Maar hoe is het met hen, die eene beschaafde of halfbeschaafde opvoeding hebben ontvangen? Hoe met geleerden en halfgeleerden? Met provisors en schoolmeesters, met theologanten en juristen, met kunstenaars en kooplieden?
Men zwetst en pocht in de nieuwspapieren, wanneer het voorjaar aankomt. Men stelt alles op het voordeeligst en schoonst voor in de aankondigingen, om den lust tot landverhuizen op te wekken. Men liegt en bedriegt in de reisboeken, welke geschreven worden door hen, die door de bezitters van landerijen in Amerika daartoe betaald worden. En wanneer dan een, voor wien de lucht in het vaderland te warm wordt, wanneer dan een, die zijn geluk niet vond op eigenen bodem, wanneer die zich verlokken laat naar het El Dorado over te steken, niet naar de landverhuizers, maar naar de agenten der landverhuizers, wat blijft hem dan gewoonlijk over? Het lot om handwerksman te worden, boerenknecht of kleêrmaker, indien hij niet de voorkeur geeft aan het schrijnwerken. Maanden heeft hij noodig, om zich aan zijn nieuw handwerk te gewennen, maanden om het te leeren! En wanneer in dien tusschentijd zijn geld opraakt, dan is zijn lot - een nachtkwartier in het Hôtel-Park.

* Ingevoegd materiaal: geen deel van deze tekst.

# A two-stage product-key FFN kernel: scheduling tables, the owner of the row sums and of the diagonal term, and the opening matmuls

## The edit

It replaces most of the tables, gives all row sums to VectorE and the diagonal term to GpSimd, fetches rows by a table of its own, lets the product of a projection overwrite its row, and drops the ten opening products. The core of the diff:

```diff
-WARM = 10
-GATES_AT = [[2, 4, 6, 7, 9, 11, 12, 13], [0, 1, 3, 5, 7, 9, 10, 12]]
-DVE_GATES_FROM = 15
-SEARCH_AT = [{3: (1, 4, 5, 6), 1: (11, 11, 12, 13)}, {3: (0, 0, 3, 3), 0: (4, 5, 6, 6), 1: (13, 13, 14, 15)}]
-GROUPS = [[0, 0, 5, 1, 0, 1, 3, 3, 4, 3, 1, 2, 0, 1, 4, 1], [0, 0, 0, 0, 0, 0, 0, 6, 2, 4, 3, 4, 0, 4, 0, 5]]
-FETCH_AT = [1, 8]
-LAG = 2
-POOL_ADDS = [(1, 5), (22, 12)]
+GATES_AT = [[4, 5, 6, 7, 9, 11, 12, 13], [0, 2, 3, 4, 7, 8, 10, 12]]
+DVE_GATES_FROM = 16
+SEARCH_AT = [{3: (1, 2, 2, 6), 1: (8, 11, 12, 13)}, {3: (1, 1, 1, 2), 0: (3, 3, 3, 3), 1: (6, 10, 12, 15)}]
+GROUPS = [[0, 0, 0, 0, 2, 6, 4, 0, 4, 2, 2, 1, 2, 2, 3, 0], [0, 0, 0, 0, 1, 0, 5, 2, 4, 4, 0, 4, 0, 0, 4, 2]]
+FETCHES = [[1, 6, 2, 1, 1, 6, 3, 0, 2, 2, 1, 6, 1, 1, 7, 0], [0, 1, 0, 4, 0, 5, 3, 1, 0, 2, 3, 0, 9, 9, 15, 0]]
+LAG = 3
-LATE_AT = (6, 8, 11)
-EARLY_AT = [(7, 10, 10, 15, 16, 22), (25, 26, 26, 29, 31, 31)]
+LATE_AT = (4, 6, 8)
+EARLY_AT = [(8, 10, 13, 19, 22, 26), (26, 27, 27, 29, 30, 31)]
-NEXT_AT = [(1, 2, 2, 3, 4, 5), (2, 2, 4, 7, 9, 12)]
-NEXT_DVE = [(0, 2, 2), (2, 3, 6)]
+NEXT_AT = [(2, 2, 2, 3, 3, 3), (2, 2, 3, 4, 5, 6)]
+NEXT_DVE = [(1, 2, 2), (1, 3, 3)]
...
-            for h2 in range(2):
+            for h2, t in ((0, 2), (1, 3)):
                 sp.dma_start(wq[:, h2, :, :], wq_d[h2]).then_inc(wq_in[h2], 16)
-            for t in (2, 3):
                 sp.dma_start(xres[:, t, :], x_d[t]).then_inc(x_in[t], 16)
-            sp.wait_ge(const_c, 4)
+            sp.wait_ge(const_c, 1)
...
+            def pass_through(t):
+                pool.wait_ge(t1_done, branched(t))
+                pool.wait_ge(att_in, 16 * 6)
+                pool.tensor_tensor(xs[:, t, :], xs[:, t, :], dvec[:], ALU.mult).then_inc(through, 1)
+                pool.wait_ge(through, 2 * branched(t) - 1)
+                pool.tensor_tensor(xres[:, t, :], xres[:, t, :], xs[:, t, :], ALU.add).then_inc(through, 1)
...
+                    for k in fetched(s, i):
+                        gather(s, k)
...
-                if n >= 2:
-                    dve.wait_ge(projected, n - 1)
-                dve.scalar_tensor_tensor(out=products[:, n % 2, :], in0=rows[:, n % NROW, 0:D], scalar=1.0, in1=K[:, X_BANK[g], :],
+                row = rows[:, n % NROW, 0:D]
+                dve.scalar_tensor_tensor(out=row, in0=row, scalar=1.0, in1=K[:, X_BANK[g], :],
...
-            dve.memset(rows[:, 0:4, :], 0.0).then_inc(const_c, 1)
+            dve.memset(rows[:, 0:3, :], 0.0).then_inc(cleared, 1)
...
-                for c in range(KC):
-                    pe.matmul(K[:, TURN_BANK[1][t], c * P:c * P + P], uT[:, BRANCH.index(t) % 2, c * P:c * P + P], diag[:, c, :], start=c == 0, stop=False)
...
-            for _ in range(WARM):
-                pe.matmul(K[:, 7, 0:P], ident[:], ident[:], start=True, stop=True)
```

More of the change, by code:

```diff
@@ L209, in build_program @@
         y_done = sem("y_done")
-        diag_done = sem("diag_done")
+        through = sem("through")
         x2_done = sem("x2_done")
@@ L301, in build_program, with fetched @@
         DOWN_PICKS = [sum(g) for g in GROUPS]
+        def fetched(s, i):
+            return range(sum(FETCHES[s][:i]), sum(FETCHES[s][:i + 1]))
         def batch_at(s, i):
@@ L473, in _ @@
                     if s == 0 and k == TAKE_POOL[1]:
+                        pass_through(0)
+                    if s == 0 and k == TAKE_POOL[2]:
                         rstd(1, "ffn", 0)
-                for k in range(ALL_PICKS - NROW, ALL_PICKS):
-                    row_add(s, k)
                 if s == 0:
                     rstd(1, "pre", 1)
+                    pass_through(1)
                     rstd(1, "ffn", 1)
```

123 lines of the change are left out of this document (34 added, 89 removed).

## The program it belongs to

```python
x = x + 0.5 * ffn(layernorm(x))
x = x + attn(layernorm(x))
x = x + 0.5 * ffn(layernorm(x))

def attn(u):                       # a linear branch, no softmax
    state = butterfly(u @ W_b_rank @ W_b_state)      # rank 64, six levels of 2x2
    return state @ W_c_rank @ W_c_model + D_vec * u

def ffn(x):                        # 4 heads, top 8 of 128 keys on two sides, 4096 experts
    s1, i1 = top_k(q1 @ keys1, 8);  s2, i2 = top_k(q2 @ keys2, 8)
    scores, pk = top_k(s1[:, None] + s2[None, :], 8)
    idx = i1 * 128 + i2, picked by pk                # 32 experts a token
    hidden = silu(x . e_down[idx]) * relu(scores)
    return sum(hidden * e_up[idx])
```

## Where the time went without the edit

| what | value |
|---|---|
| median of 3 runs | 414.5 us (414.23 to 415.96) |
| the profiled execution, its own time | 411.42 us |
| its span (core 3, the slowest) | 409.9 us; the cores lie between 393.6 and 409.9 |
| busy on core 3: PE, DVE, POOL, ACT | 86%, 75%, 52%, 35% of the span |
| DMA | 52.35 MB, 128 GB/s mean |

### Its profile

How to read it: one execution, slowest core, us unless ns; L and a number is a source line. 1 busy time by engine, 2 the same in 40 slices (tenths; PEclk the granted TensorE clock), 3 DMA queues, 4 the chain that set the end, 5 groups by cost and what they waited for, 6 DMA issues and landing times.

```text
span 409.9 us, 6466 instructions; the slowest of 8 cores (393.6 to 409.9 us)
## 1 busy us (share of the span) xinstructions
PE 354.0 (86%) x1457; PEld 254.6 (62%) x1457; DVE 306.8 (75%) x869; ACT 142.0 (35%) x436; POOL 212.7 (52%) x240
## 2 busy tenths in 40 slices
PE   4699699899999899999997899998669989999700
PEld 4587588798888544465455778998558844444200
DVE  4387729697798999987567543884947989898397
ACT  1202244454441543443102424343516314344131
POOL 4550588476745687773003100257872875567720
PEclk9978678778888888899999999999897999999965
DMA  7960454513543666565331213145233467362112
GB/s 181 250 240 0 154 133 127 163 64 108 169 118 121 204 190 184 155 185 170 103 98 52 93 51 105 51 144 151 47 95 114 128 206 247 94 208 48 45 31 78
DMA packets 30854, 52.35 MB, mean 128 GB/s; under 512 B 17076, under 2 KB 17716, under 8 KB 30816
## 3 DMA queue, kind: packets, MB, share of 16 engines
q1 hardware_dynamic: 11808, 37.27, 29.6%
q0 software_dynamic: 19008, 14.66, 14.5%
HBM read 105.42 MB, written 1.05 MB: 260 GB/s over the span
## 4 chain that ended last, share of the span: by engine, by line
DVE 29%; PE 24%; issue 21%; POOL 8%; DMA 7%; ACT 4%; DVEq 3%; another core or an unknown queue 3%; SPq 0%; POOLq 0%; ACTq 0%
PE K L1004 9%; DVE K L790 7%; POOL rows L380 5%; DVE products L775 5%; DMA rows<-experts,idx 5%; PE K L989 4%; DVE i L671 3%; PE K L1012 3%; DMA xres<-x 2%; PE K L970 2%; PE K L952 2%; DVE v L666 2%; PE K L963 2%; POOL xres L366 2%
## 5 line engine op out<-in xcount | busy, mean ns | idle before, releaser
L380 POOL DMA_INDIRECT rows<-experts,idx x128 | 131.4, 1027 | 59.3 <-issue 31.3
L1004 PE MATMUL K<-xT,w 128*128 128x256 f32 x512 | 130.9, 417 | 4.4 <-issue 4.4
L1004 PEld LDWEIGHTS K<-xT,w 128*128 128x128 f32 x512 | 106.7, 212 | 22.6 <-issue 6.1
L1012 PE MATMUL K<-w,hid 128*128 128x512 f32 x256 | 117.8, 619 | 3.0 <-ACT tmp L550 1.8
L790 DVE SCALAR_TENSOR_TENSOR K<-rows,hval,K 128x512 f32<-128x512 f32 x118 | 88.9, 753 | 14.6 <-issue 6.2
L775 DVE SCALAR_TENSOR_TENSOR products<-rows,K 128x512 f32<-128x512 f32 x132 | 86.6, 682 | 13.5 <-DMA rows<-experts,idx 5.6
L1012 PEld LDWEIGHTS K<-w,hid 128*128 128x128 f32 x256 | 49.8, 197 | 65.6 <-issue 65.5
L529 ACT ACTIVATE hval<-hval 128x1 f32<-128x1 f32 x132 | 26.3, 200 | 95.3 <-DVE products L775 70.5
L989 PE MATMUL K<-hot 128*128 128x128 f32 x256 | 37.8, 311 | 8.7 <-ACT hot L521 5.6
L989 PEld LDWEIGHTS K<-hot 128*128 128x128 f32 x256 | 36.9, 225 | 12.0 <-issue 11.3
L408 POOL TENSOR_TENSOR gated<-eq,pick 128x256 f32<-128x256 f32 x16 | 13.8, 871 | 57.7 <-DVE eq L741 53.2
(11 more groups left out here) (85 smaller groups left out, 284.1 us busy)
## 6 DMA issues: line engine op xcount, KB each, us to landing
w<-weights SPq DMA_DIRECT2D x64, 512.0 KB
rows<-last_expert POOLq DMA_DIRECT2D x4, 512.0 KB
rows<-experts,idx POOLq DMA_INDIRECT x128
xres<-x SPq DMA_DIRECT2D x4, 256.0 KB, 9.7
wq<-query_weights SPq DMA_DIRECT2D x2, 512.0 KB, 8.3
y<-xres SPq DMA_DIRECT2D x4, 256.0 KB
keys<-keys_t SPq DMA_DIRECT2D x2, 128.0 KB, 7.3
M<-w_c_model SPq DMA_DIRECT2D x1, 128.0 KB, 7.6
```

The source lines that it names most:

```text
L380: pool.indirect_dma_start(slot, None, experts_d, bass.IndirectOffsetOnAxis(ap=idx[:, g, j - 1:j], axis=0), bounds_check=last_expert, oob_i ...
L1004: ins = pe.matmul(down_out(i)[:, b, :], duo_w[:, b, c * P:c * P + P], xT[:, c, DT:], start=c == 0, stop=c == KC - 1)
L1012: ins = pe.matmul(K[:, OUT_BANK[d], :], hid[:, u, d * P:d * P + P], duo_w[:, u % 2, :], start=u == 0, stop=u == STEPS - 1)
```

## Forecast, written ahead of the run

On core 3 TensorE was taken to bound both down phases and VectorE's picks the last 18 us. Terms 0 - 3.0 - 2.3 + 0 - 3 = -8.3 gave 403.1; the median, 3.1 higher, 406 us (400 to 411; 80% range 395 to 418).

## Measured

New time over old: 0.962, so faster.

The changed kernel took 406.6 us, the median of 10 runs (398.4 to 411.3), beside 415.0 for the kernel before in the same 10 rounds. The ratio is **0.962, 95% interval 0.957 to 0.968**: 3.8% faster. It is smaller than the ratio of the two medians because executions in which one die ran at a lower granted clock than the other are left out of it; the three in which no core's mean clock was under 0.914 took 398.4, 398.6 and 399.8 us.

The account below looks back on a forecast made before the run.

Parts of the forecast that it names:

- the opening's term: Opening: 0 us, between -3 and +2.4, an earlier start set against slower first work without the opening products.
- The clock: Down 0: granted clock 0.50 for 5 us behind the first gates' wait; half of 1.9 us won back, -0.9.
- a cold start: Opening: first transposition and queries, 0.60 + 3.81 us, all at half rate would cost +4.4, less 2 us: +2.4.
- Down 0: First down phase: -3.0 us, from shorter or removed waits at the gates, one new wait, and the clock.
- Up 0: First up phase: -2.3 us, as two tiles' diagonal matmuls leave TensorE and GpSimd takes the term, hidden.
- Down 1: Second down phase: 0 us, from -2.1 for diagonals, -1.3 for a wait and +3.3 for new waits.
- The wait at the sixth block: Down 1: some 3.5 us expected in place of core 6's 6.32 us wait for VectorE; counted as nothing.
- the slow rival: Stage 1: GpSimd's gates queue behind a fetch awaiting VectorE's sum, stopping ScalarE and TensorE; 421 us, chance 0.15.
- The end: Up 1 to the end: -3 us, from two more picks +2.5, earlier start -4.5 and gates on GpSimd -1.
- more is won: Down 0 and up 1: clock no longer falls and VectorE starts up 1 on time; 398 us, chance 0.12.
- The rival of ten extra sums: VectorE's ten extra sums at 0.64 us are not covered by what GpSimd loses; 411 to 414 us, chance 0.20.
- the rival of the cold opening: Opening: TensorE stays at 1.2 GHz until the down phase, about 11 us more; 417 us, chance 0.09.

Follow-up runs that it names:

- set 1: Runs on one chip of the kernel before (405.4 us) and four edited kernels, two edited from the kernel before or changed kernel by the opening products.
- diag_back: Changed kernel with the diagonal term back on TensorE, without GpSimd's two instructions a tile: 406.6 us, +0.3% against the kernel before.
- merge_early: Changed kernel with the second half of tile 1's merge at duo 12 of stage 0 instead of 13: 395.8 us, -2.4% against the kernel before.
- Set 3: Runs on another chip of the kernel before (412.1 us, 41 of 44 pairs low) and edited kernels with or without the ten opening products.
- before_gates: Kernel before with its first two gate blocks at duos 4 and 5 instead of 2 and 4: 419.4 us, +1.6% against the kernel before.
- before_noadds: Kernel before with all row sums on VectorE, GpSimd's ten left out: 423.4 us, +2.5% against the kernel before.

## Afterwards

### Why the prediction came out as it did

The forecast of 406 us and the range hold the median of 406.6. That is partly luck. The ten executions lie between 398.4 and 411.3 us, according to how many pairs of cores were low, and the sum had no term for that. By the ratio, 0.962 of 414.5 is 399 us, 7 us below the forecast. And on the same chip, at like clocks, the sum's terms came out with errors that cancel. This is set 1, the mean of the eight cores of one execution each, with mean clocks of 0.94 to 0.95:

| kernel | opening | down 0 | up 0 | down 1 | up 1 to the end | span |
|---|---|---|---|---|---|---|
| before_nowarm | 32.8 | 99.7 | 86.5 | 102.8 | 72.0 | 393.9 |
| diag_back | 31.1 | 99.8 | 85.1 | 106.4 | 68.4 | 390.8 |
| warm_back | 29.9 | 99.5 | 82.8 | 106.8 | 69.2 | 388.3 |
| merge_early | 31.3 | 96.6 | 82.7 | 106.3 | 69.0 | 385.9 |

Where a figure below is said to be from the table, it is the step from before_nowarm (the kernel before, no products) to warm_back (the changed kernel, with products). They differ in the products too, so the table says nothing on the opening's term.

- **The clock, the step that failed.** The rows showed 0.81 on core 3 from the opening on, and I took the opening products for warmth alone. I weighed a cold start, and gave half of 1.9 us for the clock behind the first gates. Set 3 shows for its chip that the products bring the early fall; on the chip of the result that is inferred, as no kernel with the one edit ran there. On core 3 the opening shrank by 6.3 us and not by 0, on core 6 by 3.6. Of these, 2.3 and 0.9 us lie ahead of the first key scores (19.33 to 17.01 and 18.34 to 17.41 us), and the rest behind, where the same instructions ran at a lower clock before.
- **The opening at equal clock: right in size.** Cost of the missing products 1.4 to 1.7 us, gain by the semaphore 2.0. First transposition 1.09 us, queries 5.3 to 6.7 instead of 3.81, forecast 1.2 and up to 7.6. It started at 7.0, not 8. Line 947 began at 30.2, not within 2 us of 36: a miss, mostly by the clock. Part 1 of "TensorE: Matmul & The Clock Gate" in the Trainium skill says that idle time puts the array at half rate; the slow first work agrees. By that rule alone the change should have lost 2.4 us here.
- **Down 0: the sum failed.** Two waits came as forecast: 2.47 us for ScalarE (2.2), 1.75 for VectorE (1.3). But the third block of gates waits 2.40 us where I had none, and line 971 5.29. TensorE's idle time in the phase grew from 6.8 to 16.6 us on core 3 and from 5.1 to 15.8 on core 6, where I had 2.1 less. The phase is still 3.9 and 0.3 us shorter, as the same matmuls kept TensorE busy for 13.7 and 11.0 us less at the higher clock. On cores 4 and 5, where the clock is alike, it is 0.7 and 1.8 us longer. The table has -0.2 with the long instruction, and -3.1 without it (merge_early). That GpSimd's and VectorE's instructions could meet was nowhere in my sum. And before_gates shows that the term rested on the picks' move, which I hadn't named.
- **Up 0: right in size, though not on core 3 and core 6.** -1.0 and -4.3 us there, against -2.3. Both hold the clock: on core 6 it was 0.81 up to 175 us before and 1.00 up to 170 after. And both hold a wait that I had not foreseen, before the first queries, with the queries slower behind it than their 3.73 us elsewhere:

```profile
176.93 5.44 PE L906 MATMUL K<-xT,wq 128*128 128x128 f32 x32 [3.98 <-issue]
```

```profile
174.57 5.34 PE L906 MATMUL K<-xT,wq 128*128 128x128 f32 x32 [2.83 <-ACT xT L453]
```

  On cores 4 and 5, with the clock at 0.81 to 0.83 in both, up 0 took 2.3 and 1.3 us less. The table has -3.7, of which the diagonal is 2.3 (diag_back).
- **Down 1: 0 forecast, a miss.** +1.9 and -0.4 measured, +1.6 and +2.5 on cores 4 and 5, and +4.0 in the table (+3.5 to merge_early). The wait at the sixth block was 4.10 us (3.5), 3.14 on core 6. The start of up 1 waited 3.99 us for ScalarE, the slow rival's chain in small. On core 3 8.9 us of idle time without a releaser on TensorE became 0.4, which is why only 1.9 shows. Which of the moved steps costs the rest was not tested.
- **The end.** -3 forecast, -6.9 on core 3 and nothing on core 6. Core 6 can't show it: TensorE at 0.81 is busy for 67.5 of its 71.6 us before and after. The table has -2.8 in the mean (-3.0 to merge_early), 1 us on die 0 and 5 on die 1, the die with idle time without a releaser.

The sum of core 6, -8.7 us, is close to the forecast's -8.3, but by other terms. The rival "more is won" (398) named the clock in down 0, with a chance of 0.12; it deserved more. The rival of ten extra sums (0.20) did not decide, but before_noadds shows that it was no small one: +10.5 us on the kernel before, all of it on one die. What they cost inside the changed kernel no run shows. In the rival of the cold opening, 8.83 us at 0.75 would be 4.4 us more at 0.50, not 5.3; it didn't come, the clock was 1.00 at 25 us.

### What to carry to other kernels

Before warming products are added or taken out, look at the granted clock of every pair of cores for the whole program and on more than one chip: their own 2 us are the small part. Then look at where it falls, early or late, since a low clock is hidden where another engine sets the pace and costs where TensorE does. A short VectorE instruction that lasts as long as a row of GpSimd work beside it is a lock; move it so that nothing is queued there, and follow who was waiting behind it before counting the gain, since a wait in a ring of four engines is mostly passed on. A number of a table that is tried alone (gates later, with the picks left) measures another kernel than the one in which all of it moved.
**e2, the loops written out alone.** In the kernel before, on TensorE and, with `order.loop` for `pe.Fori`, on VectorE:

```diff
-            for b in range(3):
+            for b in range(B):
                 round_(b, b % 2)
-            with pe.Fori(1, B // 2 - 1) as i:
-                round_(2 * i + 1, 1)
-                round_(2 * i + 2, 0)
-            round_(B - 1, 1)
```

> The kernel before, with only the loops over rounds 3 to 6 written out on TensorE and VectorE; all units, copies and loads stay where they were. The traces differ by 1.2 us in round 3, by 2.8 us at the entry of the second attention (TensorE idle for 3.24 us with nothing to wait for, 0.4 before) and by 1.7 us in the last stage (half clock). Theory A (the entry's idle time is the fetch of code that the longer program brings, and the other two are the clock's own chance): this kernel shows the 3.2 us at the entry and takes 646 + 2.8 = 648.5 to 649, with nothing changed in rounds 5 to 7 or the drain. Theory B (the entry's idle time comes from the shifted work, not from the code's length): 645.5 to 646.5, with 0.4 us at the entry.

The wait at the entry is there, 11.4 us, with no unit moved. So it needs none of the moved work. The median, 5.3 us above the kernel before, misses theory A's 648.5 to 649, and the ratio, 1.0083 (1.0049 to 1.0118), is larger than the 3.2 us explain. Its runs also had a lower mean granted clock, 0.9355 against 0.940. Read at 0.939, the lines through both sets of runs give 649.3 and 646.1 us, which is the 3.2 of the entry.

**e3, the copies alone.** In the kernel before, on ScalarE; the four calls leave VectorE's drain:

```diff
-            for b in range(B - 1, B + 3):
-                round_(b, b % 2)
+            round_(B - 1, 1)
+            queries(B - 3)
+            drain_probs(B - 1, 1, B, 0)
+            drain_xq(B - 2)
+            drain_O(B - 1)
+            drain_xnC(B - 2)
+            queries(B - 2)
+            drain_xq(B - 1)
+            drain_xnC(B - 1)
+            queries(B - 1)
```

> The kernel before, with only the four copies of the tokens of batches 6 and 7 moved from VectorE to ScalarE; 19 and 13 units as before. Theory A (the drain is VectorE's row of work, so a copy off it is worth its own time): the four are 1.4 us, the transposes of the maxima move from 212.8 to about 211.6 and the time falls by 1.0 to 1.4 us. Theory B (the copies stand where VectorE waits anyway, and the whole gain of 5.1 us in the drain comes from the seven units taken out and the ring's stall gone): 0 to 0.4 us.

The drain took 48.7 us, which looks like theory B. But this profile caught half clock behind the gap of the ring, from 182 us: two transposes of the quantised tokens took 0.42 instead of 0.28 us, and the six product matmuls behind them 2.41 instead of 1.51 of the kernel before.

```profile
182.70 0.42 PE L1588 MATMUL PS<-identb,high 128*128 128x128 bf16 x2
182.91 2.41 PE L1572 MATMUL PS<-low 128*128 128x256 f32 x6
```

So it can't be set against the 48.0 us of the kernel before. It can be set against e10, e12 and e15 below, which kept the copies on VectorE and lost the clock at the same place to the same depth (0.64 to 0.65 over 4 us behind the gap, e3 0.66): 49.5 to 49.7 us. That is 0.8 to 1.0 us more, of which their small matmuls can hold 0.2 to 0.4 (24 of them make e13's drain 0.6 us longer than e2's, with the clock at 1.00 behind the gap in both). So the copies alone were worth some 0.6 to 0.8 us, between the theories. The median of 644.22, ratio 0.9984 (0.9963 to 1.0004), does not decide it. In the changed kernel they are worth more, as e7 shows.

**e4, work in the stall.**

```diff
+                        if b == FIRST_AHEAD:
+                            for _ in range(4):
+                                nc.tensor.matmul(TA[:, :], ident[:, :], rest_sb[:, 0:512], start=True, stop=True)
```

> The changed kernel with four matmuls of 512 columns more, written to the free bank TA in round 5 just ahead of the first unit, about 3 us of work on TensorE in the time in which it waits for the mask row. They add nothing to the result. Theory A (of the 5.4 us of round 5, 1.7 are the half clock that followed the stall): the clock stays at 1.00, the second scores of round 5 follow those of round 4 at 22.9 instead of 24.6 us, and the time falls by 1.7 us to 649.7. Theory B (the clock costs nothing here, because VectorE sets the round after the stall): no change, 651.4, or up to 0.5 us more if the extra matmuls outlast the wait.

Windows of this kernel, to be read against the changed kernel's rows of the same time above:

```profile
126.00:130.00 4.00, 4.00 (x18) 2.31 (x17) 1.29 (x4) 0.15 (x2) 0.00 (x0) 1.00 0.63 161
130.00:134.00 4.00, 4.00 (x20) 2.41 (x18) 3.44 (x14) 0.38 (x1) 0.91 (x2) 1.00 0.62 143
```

Voor ons, Nederlanders, die zooveel achting bewijzen aan de edele zonen Minerva's, klinken de volgende woorden eenigzins barbaarsch:
‘Geene Amerikanen en ook geene Ieren zijn de hoofdbezoekers, de habitués van Hôtel-Park! Het zijn Duitschers, en wel meer dan drie vierde zijn Duitschers. Deze zijn de eigenlijke habitués.’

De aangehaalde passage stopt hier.